◆ Work to complete ◆
Between the line containing "8. v_exp[p] and" and the line containing "step t, u = t-1." lies a run of lines; give that run again exactly, with both of those lines, and nothing else from the entries below.

** Opening Provided entries block **

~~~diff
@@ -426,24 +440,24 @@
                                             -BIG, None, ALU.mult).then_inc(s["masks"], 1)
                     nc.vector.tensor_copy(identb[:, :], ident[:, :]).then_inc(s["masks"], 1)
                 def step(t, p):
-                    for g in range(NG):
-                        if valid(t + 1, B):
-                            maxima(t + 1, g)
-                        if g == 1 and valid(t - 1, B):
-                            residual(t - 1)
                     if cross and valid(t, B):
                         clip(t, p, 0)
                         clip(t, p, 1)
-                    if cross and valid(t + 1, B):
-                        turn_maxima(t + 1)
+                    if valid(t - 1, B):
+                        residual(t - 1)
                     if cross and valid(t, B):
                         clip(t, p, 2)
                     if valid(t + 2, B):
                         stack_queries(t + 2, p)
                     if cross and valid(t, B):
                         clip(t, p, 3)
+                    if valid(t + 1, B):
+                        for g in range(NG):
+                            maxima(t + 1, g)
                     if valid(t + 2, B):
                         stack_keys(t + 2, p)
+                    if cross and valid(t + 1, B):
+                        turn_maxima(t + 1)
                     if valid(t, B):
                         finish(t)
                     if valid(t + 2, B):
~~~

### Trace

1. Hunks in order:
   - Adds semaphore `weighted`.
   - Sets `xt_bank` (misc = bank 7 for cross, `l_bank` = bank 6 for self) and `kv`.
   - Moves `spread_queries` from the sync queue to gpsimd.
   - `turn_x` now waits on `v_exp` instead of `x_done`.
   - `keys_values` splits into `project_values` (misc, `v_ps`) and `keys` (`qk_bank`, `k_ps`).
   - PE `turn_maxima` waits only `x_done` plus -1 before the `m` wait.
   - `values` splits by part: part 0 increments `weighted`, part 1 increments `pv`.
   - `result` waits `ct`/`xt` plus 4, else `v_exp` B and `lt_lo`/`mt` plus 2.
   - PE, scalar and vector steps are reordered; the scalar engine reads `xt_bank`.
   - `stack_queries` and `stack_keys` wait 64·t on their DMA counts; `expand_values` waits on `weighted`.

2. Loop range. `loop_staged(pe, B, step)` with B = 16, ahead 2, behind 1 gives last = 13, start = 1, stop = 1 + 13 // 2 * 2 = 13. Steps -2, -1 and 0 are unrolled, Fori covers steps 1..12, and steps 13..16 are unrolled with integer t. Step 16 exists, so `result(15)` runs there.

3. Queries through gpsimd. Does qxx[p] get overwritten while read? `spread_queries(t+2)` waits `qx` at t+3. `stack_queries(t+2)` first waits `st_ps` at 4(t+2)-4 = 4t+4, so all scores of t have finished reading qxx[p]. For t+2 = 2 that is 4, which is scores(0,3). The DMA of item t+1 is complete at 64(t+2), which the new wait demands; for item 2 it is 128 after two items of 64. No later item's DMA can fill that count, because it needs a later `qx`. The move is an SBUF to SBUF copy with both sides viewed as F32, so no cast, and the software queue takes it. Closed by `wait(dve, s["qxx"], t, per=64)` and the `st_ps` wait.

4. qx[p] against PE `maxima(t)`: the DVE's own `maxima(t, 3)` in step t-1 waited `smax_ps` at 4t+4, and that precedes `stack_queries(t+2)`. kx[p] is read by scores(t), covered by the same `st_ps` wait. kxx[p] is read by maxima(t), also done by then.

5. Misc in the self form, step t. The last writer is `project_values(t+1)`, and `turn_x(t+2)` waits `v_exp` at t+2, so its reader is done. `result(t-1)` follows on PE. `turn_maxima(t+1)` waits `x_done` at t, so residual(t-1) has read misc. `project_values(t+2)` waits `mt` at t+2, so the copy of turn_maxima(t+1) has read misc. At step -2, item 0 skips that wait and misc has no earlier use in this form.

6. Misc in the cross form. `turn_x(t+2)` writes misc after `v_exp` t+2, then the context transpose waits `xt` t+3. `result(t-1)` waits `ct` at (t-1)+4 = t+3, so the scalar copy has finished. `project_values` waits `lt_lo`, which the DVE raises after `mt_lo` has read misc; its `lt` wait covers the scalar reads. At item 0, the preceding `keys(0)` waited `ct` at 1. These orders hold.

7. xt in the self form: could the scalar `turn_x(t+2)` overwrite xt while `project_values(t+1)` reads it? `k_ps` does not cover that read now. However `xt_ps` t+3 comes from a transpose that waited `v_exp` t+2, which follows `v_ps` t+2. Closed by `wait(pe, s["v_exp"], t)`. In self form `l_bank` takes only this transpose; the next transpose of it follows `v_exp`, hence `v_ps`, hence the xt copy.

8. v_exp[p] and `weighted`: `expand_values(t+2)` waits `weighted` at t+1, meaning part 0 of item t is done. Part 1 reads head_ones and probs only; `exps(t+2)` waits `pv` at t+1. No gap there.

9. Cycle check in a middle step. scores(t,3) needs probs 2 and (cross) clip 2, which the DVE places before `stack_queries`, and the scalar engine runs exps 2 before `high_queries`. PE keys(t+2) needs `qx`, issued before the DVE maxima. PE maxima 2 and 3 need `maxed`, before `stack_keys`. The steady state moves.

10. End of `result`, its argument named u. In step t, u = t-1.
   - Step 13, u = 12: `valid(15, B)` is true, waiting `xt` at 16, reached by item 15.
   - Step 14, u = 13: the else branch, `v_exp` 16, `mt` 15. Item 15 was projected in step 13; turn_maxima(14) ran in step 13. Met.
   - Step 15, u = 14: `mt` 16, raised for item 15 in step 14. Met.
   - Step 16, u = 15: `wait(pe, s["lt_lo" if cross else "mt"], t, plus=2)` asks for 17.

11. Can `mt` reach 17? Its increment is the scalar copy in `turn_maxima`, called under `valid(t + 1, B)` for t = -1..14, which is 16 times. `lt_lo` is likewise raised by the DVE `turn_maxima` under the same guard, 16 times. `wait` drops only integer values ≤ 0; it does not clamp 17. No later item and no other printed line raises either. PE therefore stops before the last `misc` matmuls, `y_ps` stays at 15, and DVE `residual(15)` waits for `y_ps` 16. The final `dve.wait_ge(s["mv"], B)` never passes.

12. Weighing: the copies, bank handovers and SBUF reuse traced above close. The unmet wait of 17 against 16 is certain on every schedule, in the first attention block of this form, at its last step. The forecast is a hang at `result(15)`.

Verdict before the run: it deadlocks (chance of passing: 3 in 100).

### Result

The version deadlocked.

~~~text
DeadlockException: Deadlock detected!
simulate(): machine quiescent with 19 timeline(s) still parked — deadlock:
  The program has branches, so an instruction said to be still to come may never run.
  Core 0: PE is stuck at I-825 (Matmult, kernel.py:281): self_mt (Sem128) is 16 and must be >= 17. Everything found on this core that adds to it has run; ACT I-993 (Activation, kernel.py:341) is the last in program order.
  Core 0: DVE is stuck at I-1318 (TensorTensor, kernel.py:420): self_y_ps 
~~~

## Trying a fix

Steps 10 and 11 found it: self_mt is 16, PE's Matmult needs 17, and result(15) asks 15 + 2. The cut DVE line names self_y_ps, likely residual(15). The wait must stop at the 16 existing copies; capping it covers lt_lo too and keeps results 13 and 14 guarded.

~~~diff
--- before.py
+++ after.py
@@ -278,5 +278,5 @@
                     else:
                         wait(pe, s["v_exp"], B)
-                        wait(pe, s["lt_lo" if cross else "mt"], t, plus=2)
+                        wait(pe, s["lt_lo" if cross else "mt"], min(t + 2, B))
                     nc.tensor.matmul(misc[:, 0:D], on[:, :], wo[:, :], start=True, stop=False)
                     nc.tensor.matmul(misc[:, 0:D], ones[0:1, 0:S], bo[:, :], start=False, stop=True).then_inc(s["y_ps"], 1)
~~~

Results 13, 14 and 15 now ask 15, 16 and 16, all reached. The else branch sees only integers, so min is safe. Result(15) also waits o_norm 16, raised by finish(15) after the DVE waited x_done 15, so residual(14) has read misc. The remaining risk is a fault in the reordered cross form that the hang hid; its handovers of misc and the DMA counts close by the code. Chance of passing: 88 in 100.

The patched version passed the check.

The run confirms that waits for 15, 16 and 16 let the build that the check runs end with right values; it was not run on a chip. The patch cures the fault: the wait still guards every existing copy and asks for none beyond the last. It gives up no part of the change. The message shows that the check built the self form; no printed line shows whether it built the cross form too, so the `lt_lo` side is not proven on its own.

** Closing Provided entries block **
** Opening Provided entries block **

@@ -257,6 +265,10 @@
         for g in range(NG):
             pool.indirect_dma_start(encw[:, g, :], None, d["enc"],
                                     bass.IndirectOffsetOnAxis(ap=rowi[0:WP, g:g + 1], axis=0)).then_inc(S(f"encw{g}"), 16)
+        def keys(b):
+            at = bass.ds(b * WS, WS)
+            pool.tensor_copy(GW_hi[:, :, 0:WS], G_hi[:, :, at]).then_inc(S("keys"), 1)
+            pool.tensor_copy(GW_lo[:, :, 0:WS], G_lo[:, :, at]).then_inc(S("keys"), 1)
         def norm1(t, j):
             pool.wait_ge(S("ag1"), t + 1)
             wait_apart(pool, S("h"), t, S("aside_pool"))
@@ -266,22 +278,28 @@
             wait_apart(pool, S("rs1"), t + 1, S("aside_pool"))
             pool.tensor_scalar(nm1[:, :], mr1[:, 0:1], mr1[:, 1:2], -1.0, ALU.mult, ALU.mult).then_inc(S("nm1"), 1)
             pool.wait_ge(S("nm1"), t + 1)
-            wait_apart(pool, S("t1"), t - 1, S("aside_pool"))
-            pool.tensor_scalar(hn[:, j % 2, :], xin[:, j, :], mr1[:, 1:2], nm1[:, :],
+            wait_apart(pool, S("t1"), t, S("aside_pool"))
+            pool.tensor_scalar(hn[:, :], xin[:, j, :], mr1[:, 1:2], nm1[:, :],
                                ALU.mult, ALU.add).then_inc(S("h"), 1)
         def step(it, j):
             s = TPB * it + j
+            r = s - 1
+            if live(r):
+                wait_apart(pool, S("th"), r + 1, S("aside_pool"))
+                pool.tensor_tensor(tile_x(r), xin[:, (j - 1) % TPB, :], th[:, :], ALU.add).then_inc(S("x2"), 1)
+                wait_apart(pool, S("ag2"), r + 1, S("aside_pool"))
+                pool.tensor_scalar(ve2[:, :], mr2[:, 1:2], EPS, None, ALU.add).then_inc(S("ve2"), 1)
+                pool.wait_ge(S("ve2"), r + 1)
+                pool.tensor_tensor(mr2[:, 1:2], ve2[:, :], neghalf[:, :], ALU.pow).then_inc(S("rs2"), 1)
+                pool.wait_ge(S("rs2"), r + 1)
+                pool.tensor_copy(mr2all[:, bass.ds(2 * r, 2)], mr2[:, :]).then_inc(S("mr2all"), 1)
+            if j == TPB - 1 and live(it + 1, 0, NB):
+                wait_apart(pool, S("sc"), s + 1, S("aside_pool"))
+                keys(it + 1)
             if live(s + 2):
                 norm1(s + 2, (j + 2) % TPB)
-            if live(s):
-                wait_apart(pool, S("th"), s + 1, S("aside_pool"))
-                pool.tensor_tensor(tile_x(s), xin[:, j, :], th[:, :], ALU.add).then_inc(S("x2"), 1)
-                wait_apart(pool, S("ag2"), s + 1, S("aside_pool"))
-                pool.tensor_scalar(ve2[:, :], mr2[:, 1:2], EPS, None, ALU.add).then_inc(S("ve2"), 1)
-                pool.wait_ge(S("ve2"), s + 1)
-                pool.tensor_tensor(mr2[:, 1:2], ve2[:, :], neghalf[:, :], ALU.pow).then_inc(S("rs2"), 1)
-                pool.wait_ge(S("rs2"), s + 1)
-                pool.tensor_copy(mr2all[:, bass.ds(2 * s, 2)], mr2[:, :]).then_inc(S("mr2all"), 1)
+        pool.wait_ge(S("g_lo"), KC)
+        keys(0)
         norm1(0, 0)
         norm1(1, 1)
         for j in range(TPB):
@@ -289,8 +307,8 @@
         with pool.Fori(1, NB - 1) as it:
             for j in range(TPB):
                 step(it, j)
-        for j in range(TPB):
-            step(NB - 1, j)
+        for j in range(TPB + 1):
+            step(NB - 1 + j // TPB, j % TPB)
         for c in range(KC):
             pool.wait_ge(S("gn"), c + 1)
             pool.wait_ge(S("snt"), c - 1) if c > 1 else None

** Closing Provided entries block **
** Opening Provided entries block **

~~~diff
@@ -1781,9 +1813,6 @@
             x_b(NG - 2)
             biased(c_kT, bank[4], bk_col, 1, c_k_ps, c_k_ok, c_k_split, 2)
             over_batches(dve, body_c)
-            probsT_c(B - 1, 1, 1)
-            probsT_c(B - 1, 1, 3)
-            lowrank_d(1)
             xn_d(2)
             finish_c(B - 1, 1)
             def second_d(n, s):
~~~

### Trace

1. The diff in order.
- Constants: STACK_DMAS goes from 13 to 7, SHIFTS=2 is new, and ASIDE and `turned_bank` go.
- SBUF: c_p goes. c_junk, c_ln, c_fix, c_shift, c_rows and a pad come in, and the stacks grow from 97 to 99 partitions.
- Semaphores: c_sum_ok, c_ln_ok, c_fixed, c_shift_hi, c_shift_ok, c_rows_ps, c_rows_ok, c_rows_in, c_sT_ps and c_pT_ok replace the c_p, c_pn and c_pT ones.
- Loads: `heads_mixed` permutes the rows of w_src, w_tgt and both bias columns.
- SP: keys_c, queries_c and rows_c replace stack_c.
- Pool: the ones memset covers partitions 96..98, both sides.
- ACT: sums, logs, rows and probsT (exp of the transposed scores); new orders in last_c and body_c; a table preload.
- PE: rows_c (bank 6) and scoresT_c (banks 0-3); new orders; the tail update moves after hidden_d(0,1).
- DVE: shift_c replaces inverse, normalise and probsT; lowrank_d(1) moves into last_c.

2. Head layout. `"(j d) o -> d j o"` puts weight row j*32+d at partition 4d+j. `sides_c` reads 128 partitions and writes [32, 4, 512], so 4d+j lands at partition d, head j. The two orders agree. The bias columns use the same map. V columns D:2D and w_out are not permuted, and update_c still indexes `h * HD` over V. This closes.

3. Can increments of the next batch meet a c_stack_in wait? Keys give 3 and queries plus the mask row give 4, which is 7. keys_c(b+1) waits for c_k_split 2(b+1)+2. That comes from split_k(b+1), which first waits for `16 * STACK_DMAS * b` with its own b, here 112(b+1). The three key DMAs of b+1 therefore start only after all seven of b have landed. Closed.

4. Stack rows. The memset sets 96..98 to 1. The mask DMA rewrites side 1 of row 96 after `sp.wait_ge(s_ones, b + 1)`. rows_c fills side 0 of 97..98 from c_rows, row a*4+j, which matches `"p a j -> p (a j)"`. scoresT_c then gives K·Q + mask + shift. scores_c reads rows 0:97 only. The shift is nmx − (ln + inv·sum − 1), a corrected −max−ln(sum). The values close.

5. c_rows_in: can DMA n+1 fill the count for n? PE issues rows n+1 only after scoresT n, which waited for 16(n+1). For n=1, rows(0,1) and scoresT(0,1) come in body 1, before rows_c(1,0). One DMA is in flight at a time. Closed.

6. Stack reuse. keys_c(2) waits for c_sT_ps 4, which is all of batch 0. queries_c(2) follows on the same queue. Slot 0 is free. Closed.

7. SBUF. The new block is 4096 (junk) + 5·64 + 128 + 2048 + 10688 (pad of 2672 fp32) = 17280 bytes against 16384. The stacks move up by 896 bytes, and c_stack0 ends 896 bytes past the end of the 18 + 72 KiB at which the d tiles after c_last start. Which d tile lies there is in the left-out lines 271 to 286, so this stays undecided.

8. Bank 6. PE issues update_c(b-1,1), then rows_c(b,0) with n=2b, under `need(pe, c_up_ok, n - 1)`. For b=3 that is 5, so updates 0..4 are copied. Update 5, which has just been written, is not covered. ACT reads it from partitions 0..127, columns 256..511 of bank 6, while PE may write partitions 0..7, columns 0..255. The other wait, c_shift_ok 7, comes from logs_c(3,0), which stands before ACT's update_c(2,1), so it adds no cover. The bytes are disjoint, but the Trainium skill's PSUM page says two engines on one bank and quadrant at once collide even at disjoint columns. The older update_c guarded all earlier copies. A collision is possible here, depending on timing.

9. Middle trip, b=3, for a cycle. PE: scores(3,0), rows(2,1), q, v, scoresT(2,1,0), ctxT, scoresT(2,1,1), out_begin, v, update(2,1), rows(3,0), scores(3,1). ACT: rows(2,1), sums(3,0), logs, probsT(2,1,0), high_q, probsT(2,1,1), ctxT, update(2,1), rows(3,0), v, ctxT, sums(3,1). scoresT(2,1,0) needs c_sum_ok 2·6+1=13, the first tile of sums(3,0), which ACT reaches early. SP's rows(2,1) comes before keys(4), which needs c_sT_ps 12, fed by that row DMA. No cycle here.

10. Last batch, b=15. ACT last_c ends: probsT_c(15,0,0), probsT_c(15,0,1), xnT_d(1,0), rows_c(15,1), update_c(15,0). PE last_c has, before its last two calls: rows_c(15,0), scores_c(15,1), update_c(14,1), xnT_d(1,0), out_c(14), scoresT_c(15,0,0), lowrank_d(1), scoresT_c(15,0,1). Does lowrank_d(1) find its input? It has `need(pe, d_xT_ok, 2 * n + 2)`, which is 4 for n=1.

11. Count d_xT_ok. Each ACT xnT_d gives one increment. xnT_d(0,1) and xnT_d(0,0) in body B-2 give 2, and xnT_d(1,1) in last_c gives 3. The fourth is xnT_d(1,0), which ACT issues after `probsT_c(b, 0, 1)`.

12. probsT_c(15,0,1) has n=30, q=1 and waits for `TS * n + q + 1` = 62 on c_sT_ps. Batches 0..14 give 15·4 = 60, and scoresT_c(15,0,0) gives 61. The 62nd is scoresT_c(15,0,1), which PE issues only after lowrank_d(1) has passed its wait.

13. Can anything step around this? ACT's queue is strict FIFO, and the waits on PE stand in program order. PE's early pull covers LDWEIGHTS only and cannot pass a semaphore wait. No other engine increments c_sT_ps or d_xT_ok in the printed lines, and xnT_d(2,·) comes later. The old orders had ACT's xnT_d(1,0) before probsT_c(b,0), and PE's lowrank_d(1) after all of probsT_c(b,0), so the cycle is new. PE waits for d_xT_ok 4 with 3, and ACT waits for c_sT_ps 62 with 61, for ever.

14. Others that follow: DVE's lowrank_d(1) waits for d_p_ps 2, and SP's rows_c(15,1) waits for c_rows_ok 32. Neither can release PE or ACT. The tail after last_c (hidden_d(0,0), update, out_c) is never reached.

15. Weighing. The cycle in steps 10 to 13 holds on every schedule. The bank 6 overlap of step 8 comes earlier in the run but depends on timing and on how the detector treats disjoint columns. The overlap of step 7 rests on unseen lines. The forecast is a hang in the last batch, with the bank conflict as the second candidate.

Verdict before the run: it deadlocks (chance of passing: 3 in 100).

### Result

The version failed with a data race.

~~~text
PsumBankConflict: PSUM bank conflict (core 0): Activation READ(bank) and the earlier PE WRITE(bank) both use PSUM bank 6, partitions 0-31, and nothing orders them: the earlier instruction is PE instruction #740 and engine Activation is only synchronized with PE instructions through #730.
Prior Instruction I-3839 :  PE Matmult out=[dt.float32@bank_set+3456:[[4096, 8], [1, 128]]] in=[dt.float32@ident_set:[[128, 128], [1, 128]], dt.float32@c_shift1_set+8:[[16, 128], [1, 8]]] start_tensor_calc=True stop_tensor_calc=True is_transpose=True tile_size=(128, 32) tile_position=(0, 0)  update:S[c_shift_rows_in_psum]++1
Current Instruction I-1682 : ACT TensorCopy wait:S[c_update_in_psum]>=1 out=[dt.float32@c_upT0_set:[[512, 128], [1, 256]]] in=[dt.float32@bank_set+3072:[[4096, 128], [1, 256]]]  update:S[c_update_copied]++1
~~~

** Closing Provided entries block **

◆ Your solution ◆
8. v_exp[p] and `weighted`: `expand_values(t+2)` waits `weighted` at t+1, meaning part 0 of item t is done. Part 1 reads head_ones and probs only; `exps(t+2)` waits `pv` at t+1. No gap there.

9. Cycle check in a middle step. scores(t,3) needs probs 2 and (cross) clip 2, which the DVE places before `stack_queries`, and the scalar engine runs exps 2 before `high_queries`. PE keys(t+2) needs `qx`, issued before the DVE maxima. PE maxima 2 and 3 need `maxed`, before `stack_keys`. The steady state moves.

10. End of `result`, its argument named u. In step t, u = t-1.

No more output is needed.